Google: The Latest High-Tech Bete Noir

Published August 1, 2005

Beware lowly netizens, an ominous new threat lurks in your midst. Its name is Google, and this beast won’t rest until it has taken control of all our minds.

At least that’s what Wired columnist Adam Penenberg would have us believe.

In a June 23 article titled “Beware the Google Threat,” Penenberg spins a dark and foreboding tale of “big, bad” Google’s apparent sinister plot to take over the world and control our minds. You think I’m kidding? Let’s dissect Penenberg’s apocalyptic article in detail.

Penenberg levels several allegations at Google, some quite serious. “Google even gets to read our email so it can customize our ad viewing experience.”

Oh, please! Google doesn’t read our email like that. Do you really think Google founders Larry Page and Sergey Brin (or even their minions) have the time to sit around their offices all day and flip through the random musings of the public?

After that, Penenberg goes full throttle on the paranoia.

Cataloguing Our Memories

“The problem is that [Page and Brin] are inserting themselves into our lives,” he continues. “They wish to accompany us everywhere, forever. They want us to see the world through Google-colored glasses. Google filters our reality, dictates our aesthetic, collates and catalogs our memories, chooses what information we mine. The Google experience becomes a collective Rorschach test, which shapes our worldview and affects who we are and what we will become.”

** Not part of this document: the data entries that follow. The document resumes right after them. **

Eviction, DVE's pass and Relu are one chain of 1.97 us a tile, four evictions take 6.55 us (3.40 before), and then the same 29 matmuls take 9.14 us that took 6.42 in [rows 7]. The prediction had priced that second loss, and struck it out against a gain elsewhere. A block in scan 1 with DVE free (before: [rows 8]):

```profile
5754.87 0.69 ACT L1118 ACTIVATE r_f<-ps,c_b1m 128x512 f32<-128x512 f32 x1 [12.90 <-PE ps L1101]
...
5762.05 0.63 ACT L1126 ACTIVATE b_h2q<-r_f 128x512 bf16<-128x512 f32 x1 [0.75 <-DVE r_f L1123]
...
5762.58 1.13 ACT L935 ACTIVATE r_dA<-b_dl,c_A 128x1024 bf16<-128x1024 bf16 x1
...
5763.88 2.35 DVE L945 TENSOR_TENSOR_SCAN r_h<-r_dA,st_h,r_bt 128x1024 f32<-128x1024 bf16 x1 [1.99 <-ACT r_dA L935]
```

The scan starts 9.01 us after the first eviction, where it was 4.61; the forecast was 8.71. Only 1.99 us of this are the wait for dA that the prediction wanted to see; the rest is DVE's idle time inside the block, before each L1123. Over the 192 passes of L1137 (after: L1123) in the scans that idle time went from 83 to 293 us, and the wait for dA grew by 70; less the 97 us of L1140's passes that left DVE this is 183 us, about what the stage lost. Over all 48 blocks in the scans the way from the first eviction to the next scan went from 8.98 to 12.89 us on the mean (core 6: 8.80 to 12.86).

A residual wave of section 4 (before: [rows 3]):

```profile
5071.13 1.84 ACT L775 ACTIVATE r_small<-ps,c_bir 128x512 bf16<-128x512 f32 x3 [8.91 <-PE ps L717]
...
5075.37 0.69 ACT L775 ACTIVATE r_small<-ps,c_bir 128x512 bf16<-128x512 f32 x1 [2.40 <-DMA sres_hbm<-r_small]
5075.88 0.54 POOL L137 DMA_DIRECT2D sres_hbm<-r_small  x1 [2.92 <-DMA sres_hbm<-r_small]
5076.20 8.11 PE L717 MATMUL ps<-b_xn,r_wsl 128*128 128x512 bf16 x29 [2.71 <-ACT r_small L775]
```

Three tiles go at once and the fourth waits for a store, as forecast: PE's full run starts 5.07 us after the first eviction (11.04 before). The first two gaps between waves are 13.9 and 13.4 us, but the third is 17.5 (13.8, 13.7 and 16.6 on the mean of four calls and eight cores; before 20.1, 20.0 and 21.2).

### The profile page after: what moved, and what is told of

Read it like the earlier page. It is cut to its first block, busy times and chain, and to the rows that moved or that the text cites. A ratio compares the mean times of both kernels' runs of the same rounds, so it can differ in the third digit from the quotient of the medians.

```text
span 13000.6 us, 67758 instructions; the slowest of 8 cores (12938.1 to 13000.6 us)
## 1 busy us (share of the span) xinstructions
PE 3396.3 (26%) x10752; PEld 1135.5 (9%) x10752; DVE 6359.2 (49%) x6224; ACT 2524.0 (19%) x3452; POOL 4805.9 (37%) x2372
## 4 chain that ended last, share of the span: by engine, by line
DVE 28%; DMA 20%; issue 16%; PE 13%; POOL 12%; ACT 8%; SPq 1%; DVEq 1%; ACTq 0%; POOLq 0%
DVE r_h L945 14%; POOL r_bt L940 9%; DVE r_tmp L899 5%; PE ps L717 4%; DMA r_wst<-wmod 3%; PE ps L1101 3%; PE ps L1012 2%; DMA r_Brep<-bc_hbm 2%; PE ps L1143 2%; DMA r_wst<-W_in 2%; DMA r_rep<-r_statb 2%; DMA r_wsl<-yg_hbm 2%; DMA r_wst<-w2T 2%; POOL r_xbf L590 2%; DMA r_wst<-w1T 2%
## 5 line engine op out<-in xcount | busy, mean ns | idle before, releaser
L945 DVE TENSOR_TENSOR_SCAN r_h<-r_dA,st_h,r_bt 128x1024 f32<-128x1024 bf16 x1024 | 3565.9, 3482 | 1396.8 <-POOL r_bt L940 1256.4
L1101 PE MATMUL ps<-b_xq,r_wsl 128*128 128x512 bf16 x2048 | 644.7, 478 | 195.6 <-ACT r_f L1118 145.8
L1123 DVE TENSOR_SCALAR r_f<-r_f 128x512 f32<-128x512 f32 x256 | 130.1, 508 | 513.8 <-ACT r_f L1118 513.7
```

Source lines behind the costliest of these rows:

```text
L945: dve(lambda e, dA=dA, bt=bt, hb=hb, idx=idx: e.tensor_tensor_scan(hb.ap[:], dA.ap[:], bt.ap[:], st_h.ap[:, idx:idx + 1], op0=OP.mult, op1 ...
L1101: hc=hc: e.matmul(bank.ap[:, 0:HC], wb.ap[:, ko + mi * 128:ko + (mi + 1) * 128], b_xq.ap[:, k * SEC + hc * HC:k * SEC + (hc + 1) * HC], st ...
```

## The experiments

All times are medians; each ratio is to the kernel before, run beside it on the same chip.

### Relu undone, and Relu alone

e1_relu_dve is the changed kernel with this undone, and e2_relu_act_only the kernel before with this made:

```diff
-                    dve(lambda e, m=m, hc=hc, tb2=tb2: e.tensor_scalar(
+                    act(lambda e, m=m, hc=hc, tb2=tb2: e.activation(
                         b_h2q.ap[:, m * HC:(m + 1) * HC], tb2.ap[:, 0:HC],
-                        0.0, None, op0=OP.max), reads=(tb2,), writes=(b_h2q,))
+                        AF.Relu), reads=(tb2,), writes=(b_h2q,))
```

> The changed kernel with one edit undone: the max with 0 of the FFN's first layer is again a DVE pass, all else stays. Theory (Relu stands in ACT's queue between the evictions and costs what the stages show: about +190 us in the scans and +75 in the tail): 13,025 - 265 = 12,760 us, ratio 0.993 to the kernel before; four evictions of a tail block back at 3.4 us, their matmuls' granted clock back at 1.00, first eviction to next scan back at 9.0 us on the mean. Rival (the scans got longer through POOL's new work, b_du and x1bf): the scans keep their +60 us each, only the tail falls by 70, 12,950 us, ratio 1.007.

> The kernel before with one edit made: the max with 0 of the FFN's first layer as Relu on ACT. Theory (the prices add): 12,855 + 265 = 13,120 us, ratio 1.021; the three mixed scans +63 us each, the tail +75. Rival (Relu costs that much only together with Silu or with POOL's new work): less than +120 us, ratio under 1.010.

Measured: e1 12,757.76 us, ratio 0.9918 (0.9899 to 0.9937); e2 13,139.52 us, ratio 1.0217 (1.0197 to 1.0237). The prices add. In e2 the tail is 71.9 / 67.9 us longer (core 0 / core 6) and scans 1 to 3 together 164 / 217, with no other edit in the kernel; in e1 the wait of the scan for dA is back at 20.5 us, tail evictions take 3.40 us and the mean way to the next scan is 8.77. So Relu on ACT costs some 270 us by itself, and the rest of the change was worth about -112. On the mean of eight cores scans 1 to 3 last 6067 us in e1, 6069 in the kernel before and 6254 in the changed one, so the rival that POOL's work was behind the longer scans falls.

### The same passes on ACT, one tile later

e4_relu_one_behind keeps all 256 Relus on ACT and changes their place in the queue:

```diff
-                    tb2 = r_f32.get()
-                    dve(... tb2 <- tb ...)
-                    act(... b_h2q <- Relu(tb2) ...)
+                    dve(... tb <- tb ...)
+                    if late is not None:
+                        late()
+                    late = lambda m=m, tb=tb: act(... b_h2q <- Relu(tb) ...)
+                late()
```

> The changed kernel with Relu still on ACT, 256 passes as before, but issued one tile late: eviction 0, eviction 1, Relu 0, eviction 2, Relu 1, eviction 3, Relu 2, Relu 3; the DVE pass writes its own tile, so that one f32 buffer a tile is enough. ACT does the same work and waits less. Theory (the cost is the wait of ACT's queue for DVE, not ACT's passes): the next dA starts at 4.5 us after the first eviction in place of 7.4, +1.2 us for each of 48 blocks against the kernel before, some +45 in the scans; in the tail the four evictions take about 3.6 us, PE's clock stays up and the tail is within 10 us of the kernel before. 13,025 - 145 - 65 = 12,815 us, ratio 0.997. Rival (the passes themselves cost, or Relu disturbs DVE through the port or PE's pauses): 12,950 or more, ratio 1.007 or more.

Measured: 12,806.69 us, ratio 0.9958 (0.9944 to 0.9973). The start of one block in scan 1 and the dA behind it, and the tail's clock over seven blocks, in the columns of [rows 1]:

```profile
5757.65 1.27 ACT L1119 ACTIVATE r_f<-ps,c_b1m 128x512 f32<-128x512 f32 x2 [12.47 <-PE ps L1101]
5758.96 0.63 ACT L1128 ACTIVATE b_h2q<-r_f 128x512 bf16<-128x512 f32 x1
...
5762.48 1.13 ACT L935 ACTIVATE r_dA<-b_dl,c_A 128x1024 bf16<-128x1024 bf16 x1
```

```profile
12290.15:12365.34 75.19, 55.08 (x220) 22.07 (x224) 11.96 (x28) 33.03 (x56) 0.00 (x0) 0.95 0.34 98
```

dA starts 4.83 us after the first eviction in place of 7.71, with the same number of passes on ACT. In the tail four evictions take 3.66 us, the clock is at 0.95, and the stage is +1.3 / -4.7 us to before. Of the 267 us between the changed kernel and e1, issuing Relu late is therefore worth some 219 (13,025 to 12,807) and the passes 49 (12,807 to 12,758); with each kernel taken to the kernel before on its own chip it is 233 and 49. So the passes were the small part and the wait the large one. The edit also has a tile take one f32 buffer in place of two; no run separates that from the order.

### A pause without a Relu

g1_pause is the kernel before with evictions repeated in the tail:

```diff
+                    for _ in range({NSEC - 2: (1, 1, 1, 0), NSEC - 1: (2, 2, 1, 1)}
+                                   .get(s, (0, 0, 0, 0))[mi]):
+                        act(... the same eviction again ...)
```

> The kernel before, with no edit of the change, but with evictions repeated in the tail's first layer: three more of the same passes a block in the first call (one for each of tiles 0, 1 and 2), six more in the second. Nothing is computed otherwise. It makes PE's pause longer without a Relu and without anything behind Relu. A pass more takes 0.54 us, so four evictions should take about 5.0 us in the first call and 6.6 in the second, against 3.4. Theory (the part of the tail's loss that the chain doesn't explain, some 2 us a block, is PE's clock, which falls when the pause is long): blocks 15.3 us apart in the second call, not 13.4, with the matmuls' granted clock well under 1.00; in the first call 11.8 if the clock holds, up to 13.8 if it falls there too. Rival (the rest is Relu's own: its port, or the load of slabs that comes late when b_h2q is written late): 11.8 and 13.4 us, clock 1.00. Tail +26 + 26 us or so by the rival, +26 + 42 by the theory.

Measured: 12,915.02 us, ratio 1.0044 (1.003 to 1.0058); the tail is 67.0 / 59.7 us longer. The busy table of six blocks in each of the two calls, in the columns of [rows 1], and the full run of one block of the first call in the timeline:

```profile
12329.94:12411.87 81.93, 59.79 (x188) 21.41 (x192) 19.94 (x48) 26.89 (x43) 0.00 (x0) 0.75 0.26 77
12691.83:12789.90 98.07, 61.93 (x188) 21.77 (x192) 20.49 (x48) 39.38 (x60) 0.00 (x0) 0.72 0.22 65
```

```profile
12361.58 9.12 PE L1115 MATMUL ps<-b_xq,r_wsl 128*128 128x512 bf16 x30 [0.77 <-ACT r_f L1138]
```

Wow! Who knew Google was collating and cataloging our memories?

Unfortunately, Penenberg fails to offer any proof of Google’s reality-filtering, worldview-shaping plot. Perhaps he watched the far-fetched corporate conspiracy movie “Antitrust” the night before and had visions of high-tech conspiracies dancing in his head just itching to get out.

Contrary to the science fiction story Penenberg weaves in his column, Google has nowhere near the amount of power over our lives that he imagines.

First, let’s remember that no one forces us to use Google’s search engine or various other applications. Sure, we flock to its services in large numbers, but no one’s zapping us with a cattle prod to get us to do so. Google offers a number of very useful services, the vast majority of which are free. Far from just benefiting Google and its advertisers, therefore, there is a compelling argument to be made that Google has greatly benefited average Web surfers too.

Second, Google doesn’t dominate any of the markets it serves. It faces numerous competitors and threats of new entry in every field, including search. If you remain skeptical, try this little experiment. Go to the Google home page and type in the phrase “search engines.” Of the 43 million results Google will pull up in less than a second, the first dozen or so will be prominent alternative search tools.

Third, Penenberg’s assertion that Google “shapes our worldview and affects who we are and what we will become” is pure gobbledygook. Google doesn’t try to shape anything; it simply offers a portal that helps us find what millions of others are saying. Google is not like a traditional media operator that attempts to push specific viewpoints or types of content on us.

A little perspective is vital here. Arguments about a media or high-tech company trying to “shape our worldview” might have been a bit more credible in the past, when a handful of newspapers dominated the local print market and the big three networks dominated television. In our modern world of information overload and abundance, no single operator is able to control much of anything. There’s just far too much information zapping across the globe for anyone to be in control.

Villain du jour

This gets to my final beef with Penenberg’s column. He is playing a game that many other techno-doomsayers have engaged in before: villain creation. Remember when IBM was going to take over the world and program our brains? And then it was AT&T. After that, Microsoft. And don’t forget about AOL-Time Warner.

What I find particularly offensive about this sort of thinking is the way these critics always seem to assume we’re all just mindless sheep, aimlessly grazing the cyber-fields on whatever our purported techno-masters put in front of us. Meanwhile, the critics themselves–apparently thanks to their omniscient ability to see through the deceptions and brainwashing–are somehow completely immune.

To these critics I say this: Stop selling the rest of us short. We’re not as stupid, uninformed, or gullible as you think. After all, if someone is really trying to program our brains, they don’t seem to be doing a very good job of it. There’s still plenty of diversity of thought and innovation taking place online. Google, Microsoft, Yahoo!, Time Warner–or whoever your latest techno-villain du jour is–couldn’t do anything to stop this progress if they tried.


Adam Thierer ([email protected]) is senior fellow and director of the Center for Digital Media Freedom at the Progress & Freedom Foundation.